Artificial intelligence and the future of education
In schools and universities, the relationship between students and study has already changed: it is important to ask how the method will change
The relationship between science and society is one of the crucial nodes for interpreting the contemporary world. All the industrial revolutions, from the end of the 18th century to the present day, have first changed the world of manufacturing and products, then society, the way people live and think, but also geopolitics and relations between states based on military and industrial leadership.
What is happening today with artificial intelligence, high performance computing and data centres should not surprise us. These innovations, formerly the object of research themselves, have turned into tools for scientific acceleration and for the translation of science into technology, in such a way as to radically change scientific fields, and also to have a very strong potential impact on entire industrial sectors. Perhaps the distinguishing feature of this industrial revolution, identified with generative AI, is the speed with which the new development paradigms are being implemented and impacting work. The development cycles of AI, and their application in the field of media, are very rapid and have an impact especially on politics through the impact on social networks and the conditioning of the information system, with very powerful tools that create the possibility of profiling, and thus classifying the population, by monitoring their ideas and behaviour.

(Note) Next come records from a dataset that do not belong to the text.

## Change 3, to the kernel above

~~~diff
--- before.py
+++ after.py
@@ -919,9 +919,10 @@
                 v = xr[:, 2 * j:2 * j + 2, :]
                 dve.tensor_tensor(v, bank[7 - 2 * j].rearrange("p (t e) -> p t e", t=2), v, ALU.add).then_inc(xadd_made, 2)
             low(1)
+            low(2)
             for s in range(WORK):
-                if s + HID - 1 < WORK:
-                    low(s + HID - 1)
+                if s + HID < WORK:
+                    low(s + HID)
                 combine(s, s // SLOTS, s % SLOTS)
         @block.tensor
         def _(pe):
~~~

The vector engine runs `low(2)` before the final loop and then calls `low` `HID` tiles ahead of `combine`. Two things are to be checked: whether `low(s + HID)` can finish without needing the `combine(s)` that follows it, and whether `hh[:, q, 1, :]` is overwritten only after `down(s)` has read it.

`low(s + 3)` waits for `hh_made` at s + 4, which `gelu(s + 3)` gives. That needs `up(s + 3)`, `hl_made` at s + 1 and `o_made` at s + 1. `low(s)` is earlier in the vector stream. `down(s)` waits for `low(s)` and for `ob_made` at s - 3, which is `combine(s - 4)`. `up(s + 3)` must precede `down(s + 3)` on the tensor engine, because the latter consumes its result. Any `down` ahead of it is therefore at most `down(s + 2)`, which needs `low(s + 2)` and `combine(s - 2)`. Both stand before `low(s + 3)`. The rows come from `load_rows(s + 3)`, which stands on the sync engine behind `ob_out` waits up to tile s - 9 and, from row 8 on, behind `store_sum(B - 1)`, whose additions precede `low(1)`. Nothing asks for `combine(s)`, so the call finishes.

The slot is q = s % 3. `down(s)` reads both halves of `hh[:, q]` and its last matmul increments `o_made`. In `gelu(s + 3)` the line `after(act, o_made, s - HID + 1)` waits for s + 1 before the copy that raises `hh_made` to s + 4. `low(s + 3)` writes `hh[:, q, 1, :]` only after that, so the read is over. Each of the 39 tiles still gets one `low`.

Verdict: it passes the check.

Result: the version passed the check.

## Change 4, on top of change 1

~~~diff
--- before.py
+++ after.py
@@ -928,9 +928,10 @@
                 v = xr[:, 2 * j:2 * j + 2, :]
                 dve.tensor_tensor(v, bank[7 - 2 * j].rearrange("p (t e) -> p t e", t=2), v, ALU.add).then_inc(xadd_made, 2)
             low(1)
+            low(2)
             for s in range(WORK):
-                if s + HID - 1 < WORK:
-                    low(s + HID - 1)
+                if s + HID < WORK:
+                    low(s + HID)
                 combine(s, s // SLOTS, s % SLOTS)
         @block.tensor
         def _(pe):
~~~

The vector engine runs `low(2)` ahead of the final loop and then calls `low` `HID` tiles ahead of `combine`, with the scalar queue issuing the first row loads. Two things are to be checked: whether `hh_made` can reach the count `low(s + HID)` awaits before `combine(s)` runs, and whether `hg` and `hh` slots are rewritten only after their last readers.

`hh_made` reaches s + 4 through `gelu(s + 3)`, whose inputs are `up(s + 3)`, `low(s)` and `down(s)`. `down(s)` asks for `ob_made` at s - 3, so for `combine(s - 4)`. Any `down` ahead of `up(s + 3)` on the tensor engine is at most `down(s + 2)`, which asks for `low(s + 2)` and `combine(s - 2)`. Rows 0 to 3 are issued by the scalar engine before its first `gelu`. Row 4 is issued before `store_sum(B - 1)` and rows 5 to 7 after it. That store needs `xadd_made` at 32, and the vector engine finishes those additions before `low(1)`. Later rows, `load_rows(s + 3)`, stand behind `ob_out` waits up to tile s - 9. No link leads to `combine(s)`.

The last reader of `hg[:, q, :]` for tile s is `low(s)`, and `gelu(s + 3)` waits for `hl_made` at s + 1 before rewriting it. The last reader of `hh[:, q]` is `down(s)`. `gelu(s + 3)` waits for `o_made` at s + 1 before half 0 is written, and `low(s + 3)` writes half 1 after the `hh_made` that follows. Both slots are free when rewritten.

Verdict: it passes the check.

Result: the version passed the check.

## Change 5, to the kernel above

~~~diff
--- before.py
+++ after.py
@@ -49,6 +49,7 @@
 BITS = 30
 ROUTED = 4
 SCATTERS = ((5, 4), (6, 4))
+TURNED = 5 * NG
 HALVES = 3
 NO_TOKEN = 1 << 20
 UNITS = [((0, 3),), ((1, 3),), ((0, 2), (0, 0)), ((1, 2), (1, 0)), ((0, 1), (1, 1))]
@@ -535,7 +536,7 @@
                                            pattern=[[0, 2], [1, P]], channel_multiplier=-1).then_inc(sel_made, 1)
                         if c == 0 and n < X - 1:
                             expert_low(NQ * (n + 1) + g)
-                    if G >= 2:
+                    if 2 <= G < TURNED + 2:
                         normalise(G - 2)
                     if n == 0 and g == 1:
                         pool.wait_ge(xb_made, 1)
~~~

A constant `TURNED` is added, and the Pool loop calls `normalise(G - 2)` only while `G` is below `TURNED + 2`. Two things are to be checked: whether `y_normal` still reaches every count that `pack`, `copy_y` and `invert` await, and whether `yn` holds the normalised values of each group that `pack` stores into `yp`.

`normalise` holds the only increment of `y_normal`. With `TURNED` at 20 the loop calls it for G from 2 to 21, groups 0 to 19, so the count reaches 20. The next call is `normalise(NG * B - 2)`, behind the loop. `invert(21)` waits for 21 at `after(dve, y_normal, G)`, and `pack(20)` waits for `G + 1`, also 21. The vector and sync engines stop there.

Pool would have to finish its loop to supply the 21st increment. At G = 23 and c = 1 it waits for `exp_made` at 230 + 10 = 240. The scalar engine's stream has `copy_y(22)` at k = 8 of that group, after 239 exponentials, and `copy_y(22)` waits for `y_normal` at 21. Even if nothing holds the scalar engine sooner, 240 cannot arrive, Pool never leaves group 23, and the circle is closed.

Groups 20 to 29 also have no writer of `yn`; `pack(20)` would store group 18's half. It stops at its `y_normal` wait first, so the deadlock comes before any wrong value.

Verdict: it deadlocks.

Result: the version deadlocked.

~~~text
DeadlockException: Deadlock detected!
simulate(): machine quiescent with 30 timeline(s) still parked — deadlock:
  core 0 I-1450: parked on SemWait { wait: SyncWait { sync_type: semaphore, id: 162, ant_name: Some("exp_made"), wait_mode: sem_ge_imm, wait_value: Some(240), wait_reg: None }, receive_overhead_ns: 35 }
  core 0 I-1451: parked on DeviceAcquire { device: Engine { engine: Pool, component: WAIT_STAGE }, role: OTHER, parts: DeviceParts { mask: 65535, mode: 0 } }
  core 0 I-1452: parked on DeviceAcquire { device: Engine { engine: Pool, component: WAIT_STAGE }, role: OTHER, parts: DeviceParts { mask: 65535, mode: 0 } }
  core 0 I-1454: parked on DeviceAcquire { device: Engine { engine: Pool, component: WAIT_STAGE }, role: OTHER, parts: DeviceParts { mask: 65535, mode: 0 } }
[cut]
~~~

In the field of services and in the financial and intangible world, the impact of AI is running rapidly and showing its effects. One possible explanation is that generative AI has mainly been applied to the automation of cognitive and intellectual activities, to productivity in generating and processing texts, images, music. In practice, AI has already revolutionised the field of activities related to human creativity and is therefore interfering in our relationship with culture, writing and intellectual production in general, and therefore the change in the humanities is very strong. Therefore, analysing the perspective with a detached look at this scenario, one wonders why this was the first goal of generative AI, and why it was decided as it was.
From my perspective, it was an ethical choice, because compared to such consumer use, other areas of application could be privileged instead, for instance concerning societal challenges and the solution of global problems. Obviously, these strategies conceal a marketing and business objective, or perhaps even a deeper mission, because with today's directly accessible applications for everyday use, one can reach practically all smartphone owners; by affecting the field of creativity, one can completely change people's relationship with writing and reading, even before their productive lives. In this way, it is possible to influence the development of cognitive skills, and the very identity of people, in adults as well as in children.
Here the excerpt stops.